Memang untuk semetara waktu metode pendekatan ilmiah masih sangat tabu bagi kalangan masyarakat umumnya. Namum bagi kalangan masyarakat terdidik pendekatan ilmiah adalah sesuatu yang harus diupayakan setiap saat dalam menelaah berbagai persoalan. Oleh karena itu terhadap pemikiran Bung Karno baru kalangan Pengurus Tinggi saja yang dengan seksama, melalui berbagai penulisan skripsi sehingga disertai menggunakan metode ilmiah. Sudah saatnya kita melangkah ke depan dengan menggunakan metode ilmiah populer untuk mempelajari pemikiran Bung Karno, sehingga hasil studi kita bisa kita permasalahkan di pelbagai media massa. Dengan demikian tidak menutup kemungkinan akan terjadi dialog dan satu polemik diantara kita. Hal itu sangat baik demi pemahaman dan pengertian yang obyektif terhadap pemikiran Bung Karno.

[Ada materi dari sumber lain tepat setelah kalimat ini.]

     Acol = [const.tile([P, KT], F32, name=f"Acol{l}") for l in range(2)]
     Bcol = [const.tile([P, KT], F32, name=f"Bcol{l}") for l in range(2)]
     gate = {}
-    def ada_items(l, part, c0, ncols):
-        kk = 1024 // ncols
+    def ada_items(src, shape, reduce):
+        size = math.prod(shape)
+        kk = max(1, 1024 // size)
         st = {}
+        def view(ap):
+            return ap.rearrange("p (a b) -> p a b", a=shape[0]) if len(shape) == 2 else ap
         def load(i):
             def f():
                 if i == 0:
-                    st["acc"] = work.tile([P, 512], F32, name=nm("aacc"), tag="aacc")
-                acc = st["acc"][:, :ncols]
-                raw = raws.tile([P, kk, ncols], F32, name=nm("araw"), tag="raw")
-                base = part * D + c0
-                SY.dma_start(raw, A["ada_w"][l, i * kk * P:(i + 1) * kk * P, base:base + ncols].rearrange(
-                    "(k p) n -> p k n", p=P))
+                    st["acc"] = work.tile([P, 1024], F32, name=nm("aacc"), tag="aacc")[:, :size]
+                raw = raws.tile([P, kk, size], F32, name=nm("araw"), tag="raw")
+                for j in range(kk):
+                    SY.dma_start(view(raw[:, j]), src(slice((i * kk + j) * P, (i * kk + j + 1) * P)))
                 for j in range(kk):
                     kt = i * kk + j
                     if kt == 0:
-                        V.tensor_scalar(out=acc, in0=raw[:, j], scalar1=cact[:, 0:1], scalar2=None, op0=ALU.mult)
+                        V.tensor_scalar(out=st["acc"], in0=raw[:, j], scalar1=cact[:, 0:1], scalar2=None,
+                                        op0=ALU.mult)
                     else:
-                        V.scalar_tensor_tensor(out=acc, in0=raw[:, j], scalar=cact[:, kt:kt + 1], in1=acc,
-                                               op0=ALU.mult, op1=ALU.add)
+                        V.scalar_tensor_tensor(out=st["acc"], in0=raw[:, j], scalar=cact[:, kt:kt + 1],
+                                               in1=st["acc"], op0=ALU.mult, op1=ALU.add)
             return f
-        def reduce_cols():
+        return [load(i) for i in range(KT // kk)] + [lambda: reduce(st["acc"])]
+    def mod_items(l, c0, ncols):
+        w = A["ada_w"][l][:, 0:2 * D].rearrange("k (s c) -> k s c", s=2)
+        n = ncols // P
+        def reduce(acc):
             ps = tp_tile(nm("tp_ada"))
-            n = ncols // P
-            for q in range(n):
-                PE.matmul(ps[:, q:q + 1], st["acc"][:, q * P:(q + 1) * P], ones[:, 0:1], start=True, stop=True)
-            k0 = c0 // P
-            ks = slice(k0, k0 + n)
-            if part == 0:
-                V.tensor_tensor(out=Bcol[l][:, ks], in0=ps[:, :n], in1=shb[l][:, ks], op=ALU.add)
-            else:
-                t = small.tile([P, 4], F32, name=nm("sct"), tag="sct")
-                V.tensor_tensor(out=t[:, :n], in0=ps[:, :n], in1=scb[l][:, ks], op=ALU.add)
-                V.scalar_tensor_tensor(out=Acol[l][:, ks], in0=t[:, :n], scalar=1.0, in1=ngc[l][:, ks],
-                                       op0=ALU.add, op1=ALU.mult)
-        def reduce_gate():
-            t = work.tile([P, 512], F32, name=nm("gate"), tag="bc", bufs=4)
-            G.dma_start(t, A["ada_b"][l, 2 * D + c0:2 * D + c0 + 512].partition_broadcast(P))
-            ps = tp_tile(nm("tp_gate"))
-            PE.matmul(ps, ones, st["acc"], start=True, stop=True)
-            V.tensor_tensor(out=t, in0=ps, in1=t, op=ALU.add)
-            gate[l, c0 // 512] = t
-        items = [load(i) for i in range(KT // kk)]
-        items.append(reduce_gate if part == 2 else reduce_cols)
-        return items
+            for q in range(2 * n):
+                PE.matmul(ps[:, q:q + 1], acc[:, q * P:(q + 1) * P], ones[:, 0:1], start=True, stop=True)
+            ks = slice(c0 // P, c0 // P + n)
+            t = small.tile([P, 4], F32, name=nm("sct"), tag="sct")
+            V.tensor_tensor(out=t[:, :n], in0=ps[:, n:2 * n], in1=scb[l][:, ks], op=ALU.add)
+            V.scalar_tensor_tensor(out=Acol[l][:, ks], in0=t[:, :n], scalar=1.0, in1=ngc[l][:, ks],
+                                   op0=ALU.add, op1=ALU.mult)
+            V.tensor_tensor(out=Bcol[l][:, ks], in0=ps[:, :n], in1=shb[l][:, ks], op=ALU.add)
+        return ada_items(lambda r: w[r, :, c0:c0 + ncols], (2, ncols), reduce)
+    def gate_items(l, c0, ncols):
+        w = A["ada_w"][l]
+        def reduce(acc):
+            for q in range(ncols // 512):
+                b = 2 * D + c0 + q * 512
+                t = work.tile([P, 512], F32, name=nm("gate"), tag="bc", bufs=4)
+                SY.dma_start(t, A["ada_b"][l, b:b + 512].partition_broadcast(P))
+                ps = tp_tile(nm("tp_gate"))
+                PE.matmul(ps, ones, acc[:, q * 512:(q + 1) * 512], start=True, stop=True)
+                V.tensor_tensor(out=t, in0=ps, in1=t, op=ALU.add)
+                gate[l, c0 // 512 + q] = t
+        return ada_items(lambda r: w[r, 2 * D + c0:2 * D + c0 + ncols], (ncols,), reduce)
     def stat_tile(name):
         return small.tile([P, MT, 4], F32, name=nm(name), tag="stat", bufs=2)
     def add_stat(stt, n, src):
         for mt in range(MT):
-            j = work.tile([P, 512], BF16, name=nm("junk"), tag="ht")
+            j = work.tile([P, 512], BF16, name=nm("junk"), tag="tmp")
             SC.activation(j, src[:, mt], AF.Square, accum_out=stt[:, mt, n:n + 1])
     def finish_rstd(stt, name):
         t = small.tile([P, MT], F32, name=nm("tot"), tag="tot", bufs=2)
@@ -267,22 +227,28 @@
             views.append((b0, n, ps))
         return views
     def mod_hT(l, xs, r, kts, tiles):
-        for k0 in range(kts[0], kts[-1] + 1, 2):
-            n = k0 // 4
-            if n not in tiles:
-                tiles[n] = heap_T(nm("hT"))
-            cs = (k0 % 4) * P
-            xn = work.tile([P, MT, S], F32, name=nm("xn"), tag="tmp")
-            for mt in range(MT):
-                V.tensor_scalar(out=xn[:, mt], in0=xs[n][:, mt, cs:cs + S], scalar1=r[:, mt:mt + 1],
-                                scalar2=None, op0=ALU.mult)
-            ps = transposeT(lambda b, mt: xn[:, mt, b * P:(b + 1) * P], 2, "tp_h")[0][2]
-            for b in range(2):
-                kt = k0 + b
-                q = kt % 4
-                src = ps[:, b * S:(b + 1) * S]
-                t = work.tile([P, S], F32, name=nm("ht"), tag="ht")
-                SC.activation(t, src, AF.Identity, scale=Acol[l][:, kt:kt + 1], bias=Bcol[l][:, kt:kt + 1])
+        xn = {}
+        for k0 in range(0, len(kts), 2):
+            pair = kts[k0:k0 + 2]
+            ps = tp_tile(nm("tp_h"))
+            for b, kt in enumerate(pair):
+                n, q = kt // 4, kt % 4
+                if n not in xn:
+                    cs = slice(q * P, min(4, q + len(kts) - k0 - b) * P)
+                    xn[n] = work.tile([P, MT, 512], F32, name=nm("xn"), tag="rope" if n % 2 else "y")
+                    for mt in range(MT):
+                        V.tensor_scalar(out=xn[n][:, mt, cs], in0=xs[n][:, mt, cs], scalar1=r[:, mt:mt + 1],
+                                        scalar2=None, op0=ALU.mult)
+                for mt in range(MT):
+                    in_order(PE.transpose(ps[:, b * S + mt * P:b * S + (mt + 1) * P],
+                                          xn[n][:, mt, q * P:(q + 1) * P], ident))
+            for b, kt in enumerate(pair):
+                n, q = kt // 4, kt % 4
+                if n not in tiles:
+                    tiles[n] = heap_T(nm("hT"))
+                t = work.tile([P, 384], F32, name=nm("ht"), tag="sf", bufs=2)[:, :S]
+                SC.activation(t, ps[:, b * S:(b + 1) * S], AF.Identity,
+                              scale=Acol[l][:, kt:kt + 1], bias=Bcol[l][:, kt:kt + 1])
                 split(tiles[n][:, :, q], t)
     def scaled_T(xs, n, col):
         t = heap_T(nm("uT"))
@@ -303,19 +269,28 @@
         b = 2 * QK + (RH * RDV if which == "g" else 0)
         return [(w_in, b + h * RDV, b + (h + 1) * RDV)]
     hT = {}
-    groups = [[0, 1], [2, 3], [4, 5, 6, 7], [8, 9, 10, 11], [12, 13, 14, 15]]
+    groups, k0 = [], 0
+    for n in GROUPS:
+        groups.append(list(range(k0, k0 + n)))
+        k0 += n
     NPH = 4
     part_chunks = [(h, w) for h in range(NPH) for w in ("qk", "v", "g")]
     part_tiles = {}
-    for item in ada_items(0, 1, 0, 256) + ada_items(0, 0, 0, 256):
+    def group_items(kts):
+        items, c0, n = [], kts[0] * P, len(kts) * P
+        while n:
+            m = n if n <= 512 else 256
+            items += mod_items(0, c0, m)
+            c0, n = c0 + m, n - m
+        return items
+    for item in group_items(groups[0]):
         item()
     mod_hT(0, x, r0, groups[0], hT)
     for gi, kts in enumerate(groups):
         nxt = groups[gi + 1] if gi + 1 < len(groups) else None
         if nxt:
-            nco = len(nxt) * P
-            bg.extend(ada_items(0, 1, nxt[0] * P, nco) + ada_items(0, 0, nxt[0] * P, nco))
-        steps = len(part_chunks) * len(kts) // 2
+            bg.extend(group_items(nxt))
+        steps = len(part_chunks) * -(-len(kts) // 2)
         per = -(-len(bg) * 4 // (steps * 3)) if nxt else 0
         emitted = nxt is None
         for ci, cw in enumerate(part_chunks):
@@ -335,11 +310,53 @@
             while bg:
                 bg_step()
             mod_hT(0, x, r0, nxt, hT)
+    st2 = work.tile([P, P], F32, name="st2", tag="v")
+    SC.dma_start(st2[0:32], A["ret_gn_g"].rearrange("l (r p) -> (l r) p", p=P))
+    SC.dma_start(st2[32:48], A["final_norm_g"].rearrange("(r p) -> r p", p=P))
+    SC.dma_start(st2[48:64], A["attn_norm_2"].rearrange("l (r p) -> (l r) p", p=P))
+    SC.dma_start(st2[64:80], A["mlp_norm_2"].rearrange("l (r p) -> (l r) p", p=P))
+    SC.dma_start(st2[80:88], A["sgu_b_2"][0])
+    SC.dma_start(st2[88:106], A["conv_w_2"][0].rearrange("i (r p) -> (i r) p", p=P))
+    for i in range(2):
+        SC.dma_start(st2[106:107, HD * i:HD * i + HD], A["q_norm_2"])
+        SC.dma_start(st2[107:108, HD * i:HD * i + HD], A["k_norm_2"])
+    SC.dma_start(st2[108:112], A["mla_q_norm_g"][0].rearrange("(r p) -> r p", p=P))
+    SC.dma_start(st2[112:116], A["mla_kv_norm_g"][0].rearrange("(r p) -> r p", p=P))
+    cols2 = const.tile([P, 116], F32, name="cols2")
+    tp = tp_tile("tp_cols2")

Sesungguhnya disamping penghayatannya yang tuntas akan nasib rakyat dan bangsanya yang terjajah, pergulatan pemikirannya yang panjang dan tak jarang terlibat polemik yang tajam, maka Bung Karno juga berhasil melahirkan gagasan-gagasan pemikiran yang mendasar, orisinil dan berkuavisioner. Bukan mustahil dengan polemik pula justru kita akan melihat lebih jelas relevansi pemikiran Bung Karno. Sayangnya polemik-polemik seputar Bung Karno belakangan ini cenderung berlangsung pada dataran suka atau tidak suka, bukan pada dataran pengkajian pemikirannya dan sejauh mana relevansinya bagi kehidupan kekinian. Somoga tanggapan saya ini menjadi bahan renungan sahabat TM dan generasi muda lainnya yang mempunyai hak yang sama.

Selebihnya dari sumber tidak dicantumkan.